Supplied data >>
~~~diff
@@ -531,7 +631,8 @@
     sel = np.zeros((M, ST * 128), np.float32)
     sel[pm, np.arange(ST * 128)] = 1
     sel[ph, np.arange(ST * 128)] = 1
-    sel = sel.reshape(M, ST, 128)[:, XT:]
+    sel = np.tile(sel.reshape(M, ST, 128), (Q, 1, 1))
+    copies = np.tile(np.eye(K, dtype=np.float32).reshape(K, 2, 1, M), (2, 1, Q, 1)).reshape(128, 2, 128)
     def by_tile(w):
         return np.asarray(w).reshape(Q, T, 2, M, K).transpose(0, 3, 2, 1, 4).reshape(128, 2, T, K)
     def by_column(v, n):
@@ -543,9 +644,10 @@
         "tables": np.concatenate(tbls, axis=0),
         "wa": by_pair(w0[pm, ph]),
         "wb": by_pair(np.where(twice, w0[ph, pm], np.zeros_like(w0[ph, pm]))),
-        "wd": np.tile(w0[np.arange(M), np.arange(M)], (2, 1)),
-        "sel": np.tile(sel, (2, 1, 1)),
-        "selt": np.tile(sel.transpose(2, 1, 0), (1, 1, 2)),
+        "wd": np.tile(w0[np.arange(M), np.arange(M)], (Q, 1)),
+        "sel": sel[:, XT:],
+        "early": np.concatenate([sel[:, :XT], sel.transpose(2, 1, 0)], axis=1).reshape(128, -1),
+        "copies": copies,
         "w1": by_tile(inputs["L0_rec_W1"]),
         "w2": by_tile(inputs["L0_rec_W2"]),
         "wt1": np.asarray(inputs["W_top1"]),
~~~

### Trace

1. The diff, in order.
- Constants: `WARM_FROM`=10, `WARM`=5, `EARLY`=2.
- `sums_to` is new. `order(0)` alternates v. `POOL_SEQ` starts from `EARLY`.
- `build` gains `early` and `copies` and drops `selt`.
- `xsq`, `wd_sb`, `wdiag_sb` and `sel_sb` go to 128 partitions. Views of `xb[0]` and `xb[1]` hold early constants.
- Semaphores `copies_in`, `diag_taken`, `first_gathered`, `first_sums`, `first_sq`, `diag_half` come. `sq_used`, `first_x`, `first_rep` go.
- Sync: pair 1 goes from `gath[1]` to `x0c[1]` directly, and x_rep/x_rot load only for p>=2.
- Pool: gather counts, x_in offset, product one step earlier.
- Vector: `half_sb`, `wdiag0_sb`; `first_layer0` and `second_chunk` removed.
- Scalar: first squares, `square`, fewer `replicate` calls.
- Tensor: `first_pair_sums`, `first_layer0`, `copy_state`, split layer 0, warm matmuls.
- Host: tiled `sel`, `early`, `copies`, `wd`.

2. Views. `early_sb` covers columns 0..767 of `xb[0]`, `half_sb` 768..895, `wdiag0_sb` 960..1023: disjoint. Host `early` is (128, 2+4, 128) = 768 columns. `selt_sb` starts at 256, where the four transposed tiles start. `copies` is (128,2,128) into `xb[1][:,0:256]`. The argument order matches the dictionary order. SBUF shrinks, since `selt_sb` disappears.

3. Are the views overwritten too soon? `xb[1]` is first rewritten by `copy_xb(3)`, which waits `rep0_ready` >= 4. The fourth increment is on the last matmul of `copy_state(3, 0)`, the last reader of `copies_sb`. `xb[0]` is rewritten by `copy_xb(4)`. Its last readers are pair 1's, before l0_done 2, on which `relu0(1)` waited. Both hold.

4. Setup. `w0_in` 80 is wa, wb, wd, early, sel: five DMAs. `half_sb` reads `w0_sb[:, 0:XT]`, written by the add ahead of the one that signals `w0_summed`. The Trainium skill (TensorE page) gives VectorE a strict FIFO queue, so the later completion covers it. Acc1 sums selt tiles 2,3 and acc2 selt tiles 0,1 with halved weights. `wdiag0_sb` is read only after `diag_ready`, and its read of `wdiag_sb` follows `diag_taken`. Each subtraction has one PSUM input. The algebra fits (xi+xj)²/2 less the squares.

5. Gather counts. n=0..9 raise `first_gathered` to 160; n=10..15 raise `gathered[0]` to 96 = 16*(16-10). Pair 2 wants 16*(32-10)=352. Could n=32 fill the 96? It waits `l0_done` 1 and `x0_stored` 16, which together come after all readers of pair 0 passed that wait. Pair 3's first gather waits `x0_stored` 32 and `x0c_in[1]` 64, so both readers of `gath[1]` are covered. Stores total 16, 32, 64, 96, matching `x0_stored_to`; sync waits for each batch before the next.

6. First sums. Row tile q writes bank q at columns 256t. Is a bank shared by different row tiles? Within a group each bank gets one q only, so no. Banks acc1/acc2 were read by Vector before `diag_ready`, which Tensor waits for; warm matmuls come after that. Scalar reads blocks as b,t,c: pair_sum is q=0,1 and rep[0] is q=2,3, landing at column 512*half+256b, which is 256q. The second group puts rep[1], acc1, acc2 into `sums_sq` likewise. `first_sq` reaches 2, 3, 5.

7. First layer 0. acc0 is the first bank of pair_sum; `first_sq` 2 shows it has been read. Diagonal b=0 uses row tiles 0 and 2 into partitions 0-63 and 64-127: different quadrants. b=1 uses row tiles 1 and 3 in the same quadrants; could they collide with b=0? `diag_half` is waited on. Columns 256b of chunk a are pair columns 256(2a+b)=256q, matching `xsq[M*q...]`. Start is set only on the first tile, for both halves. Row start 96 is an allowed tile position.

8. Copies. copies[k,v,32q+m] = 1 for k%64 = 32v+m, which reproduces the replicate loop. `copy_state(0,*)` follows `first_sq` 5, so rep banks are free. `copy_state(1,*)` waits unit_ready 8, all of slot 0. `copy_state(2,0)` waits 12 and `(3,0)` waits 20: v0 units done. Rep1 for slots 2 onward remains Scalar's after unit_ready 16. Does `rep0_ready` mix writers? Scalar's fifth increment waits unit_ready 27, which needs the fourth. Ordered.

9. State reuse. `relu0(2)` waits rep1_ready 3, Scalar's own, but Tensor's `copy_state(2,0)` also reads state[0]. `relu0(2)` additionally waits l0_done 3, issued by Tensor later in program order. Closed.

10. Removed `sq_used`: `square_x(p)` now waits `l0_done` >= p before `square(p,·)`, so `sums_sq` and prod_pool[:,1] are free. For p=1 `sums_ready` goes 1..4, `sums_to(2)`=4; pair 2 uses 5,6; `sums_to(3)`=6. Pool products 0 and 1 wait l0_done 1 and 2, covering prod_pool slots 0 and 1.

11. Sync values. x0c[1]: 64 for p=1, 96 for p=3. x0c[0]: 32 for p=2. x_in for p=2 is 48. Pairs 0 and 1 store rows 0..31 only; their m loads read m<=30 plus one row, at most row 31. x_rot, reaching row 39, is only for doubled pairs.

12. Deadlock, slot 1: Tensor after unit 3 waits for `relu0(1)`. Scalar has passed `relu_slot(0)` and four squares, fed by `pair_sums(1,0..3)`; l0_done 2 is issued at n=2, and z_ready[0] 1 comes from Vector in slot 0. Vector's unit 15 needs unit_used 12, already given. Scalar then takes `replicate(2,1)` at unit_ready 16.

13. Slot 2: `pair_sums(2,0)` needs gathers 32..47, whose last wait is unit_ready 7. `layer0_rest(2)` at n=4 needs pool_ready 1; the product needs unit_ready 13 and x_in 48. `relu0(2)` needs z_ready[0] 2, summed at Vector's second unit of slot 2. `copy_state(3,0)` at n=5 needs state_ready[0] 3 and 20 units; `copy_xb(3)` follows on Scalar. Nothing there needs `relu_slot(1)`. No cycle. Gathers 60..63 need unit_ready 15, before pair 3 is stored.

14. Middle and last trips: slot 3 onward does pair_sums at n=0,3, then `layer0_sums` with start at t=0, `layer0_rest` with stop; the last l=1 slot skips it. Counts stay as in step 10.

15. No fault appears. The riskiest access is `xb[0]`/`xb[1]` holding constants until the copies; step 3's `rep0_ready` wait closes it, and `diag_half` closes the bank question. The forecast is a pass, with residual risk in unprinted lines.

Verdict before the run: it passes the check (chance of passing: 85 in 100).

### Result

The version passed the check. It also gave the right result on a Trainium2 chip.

What is expected >> Every line above from the line with "slots 0 and 1." to the line with "11. Sync values.", inclusive, must be returned exactly; no other line belongs in the reply.

Output for this task >>
10. Removed `sq_used`: `square_x(p)` now waits `l0_done` >= p before `square(p,·)`, so `sums_sq` and prod_pool[:,1] are free. For p=1 `sums_ready` goes 1..4, `sums_to(2)`=4; pair 2 uses 5,6; `sums_to(3)`=6. Pool products 0 and 1 wait l0_done 1 and 2, covering prod_pool slots 0 and 1.

11. Sync values. x0c[1]: 64 for p=1, 96 for p=3. x0c[0]: 32 for p=2. x_in for p=2 is 48. Pairs 0 and 1 store rows 0..31 only; their m loads read m<=30 plus one row, at most row 31. x_rot, reaching row 39, is only for doubled pairs.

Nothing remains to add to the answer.